Soard didn't have a job but was looking for one. He signed up to take technical classes in Orlando, Cordola said.

But he also had a tendency to lose control when he drank too much, Cordola said. He was arrested in Orlando in February on charges of trespassing and resisting arrest without violence. The charges were dropped on March 11, records show.

During their phone conversations Monday morning, Soard told Cordola that he had come home late after celebrating St. Patrick's Day on Sunday night. His words slurring, Soard indicated he and Elizabeth had gotten into an argument after he hit something with the family's sport utility vehicle.

"He said he went outside and fired the gun in the air, he was so mad," Cordola said.

He told his aunt he got angrier when Elizabeth threatened to call police, and he fired the gun inside the house.
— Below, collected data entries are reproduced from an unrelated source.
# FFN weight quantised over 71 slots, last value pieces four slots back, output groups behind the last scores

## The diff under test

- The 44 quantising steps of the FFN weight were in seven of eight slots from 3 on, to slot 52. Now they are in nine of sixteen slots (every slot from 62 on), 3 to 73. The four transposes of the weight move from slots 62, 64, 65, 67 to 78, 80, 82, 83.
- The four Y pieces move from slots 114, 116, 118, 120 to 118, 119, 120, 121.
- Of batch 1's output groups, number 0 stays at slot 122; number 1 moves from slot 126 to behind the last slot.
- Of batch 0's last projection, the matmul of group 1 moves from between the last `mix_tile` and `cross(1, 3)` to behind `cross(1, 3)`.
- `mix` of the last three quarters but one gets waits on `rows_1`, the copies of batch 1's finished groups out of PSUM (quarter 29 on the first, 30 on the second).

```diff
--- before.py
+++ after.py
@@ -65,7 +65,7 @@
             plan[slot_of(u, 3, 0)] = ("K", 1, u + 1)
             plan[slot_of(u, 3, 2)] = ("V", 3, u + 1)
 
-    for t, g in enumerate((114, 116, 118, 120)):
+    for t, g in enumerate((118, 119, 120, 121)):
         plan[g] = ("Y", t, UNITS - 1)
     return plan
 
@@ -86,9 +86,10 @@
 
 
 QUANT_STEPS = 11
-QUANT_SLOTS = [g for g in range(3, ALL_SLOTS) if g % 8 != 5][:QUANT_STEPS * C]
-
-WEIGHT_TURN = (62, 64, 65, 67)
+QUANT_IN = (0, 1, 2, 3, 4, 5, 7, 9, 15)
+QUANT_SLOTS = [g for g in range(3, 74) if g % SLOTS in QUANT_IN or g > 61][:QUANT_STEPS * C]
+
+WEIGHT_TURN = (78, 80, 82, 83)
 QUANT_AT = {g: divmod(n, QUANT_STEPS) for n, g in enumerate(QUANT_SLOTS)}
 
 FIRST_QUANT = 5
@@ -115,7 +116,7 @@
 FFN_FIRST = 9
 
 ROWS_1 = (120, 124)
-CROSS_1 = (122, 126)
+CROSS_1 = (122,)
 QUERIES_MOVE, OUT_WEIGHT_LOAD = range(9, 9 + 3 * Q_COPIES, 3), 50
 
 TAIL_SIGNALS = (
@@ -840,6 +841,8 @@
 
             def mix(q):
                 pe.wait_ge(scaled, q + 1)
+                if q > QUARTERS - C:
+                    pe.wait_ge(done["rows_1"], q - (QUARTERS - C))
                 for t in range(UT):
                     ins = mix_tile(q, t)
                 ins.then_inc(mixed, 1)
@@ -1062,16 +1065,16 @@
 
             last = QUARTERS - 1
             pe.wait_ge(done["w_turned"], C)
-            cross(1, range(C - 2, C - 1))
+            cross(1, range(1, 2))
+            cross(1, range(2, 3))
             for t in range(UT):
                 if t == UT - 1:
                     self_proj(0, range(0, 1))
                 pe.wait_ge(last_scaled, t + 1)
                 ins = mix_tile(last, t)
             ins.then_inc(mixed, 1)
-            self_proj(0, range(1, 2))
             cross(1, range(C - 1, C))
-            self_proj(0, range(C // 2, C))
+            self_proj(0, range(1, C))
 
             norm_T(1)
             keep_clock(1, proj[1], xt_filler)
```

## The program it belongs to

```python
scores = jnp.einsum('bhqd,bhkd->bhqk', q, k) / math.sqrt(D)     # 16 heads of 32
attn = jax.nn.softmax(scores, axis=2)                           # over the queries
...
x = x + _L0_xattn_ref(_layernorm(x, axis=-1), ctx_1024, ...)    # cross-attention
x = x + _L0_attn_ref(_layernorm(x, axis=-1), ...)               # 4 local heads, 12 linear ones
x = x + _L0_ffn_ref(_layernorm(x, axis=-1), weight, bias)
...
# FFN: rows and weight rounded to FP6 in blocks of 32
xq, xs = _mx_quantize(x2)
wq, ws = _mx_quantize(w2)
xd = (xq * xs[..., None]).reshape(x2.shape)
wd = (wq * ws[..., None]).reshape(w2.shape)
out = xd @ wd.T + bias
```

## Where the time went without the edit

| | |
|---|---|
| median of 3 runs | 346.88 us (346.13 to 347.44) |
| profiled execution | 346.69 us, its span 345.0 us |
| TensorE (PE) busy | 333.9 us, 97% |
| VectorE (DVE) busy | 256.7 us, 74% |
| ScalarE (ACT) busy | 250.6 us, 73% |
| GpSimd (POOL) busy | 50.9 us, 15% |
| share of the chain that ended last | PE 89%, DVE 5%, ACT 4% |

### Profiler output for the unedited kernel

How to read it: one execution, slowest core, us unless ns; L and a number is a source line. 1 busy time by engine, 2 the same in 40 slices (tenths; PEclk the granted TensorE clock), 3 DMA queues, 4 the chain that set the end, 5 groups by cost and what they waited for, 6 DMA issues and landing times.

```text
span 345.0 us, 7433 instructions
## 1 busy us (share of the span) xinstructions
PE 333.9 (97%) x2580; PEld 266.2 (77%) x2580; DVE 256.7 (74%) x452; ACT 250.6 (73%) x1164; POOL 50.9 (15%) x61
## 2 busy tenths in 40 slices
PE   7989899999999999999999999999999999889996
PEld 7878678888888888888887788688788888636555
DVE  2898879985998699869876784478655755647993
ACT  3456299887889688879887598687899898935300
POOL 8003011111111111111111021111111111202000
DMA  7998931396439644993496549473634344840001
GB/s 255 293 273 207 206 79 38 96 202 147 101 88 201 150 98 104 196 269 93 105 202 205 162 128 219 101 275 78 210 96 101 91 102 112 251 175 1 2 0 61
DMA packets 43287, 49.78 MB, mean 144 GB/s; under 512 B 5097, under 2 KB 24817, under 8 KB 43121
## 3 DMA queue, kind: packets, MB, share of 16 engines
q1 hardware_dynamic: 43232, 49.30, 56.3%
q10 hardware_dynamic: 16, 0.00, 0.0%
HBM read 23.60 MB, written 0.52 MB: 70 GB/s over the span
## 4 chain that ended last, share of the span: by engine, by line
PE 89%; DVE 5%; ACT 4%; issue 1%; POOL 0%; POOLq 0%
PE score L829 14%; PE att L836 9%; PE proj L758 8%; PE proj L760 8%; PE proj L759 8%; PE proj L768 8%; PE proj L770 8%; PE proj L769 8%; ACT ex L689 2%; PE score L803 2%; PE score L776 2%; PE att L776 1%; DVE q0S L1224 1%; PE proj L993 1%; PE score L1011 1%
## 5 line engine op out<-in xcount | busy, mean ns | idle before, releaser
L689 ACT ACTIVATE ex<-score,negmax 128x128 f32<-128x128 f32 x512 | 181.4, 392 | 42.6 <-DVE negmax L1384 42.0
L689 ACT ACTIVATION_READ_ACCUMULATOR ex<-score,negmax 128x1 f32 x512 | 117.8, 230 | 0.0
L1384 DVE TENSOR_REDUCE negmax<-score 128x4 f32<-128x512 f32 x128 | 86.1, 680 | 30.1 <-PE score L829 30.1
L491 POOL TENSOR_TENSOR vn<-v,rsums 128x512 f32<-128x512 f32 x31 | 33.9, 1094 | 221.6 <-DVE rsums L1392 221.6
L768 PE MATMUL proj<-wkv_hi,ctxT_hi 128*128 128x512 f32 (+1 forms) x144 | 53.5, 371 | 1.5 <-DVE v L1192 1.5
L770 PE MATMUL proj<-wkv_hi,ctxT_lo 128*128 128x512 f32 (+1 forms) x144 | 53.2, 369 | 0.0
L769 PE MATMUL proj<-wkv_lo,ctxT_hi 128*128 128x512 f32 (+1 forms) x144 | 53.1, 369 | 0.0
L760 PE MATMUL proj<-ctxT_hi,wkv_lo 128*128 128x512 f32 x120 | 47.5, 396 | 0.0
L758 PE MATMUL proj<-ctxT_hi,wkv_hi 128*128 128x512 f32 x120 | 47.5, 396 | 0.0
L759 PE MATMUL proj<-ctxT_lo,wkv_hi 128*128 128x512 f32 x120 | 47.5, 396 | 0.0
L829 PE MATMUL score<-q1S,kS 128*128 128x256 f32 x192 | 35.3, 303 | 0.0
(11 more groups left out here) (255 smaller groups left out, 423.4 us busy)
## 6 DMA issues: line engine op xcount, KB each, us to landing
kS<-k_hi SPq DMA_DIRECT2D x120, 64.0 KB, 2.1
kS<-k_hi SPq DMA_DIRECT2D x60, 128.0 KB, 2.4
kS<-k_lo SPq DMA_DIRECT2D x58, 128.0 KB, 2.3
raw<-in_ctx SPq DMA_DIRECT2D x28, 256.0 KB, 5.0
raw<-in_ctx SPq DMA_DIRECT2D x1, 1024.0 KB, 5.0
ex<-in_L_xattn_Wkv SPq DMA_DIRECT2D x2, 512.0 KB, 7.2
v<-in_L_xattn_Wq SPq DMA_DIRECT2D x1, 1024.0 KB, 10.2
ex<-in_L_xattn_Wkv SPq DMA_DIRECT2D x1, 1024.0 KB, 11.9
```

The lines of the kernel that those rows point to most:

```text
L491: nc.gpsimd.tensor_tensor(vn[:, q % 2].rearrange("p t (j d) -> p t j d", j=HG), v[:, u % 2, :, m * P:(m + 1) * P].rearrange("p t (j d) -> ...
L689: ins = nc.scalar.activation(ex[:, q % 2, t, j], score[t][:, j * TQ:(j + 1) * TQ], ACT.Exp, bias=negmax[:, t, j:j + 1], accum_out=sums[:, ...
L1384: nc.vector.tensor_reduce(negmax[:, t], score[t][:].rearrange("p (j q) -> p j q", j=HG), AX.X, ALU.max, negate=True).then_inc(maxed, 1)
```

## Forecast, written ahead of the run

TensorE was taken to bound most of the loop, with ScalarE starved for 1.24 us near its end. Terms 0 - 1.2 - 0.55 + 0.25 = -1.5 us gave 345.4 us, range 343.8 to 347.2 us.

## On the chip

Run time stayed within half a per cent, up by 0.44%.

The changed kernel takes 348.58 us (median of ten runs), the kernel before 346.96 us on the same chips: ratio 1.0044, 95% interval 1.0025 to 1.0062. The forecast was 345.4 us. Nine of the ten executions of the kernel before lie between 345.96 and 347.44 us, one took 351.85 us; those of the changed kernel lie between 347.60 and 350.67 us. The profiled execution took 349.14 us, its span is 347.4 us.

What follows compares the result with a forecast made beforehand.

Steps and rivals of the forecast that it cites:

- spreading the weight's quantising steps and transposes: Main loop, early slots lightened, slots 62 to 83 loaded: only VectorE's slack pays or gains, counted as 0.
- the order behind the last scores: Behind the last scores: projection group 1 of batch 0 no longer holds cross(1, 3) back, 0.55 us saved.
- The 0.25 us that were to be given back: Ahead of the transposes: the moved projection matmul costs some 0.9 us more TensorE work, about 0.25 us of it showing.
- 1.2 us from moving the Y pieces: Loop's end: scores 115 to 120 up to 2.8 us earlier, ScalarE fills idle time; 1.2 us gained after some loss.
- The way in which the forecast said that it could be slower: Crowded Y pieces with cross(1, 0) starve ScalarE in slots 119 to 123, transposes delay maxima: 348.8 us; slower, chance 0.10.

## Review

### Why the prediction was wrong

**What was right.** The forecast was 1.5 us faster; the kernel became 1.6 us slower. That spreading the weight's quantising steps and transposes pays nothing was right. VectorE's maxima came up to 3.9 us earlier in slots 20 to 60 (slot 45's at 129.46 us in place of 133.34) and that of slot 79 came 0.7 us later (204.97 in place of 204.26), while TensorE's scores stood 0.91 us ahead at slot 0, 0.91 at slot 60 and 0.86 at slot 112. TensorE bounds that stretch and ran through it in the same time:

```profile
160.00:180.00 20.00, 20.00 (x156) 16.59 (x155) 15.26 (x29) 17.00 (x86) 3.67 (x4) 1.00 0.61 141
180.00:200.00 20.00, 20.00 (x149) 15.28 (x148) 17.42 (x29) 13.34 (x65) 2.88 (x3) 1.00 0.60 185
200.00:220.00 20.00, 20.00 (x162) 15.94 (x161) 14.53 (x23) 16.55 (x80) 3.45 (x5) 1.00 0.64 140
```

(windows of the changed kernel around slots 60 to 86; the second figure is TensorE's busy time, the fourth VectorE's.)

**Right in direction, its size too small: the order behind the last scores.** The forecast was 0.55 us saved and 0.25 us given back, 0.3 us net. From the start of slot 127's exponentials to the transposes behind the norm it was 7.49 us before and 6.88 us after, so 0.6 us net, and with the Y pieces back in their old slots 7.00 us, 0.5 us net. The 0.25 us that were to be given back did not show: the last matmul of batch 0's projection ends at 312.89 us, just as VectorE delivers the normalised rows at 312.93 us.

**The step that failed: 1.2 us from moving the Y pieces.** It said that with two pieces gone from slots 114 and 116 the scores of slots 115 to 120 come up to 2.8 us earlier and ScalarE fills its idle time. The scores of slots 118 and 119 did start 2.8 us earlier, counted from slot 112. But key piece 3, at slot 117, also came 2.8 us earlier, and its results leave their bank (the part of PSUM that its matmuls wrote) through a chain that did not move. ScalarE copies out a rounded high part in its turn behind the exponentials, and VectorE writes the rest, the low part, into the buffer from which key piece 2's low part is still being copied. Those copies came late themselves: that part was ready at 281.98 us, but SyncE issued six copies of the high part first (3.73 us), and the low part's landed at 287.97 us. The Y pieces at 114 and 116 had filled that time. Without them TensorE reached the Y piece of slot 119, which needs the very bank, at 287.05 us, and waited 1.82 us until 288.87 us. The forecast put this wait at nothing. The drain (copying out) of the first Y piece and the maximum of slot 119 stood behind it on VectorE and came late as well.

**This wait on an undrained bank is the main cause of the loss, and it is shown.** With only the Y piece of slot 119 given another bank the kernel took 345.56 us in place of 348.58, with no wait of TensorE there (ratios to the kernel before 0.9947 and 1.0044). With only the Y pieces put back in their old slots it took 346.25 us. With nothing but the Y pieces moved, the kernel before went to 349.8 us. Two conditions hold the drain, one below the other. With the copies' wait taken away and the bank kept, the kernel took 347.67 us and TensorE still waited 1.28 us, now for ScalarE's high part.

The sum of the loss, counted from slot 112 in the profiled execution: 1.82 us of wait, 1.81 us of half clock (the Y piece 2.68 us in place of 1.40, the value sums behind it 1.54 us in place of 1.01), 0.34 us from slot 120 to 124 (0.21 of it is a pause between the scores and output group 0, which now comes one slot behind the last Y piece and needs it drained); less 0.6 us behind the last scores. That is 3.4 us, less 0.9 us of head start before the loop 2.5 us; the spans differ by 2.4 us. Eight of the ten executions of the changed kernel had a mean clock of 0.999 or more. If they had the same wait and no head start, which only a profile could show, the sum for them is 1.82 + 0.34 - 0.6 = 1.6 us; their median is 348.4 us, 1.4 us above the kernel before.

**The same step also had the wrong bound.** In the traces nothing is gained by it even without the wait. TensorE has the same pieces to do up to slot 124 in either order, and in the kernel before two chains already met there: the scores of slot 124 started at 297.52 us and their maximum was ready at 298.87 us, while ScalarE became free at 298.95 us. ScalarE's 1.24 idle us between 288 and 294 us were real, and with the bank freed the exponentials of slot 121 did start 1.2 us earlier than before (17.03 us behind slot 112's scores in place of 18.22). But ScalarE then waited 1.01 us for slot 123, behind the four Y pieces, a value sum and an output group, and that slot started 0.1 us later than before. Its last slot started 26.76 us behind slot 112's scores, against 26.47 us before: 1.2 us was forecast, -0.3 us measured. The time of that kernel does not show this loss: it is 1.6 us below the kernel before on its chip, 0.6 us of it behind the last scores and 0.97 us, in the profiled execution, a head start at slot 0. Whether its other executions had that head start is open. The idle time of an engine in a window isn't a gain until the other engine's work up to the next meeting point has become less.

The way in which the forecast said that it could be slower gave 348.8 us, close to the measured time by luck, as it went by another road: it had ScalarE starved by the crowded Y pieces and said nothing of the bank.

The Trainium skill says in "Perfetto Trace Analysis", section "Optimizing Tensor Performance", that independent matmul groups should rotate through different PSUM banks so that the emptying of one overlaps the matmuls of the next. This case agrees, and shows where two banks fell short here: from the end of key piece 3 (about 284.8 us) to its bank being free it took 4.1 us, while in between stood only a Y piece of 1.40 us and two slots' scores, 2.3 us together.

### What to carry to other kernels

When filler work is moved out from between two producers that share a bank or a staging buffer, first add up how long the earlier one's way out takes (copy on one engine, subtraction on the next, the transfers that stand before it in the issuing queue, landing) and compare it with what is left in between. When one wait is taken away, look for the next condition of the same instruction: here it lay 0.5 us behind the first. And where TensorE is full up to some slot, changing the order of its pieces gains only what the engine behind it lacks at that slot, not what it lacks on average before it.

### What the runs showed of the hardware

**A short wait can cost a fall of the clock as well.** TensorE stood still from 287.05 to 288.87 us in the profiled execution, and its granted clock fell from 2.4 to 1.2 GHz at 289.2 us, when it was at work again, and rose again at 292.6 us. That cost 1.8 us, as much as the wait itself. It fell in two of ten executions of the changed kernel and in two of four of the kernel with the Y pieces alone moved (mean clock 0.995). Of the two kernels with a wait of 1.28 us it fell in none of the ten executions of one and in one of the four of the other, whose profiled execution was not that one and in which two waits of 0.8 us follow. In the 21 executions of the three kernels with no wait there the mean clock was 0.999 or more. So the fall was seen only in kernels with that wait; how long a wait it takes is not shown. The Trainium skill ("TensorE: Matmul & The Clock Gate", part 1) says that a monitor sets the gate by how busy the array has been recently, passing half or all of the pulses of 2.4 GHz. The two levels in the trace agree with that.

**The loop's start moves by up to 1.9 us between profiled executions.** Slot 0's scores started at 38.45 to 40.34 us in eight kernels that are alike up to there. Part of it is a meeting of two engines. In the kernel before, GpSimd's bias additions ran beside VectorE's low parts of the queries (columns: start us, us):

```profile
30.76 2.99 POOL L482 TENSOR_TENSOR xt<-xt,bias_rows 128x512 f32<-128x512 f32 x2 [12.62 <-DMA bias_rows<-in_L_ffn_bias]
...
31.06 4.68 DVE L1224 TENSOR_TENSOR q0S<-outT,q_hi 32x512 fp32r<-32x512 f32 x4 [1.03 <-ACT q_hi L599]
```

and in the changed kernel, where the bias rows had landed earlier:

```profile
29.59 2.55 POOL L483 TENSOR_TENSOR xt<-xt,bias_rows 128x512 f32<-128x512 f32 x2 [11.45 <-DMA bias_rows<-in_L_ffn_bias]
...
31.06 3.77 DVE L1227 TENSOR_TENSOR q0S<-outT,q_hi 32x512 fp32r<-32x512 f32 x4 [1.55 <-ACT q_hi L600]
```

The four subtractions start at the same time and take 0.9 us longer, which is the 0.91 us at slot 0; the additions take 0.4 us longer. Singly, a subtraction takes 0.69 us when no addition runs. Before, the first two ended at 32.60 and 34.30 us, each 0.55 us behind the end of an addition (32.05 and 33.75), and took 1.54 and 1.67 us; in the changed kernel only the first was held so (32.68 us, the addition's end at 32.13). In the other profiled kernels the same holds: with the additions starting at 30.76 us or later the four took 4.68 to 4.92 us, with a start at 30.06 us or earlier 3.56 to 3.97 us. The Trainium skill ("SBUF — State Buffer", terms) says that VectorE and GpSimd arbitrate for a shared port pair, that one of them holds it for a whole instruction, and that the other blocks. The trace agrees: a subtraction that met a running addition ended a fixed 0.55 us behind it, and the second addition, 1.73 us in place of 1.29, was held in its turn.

As deputies swarmed the home, Yuko Soard stayed inside. Cordola asked Soard to put her on the phone, but he refused, saying he didn't want to upset her. She was later ushered to safety, and the SWAT team moved in to find Soard dead.

"She probably thought she could talk Mikey out of it if she stayed there with him," said another aunt, Kathleen Soard of Tennessee. "Trying to protect him. That's what she'd done all her life."

Yuko Soard and Elizabeth Soard could not be reached Tuesday.

In their last phone conversation, sometime before 11 a.m. Monday, Mike Soard told Cordola he loved her and appreciated all she had done for him. He said he hated for it to be this way, but he didn't know what else to do. He was tired of the fighting and bickering.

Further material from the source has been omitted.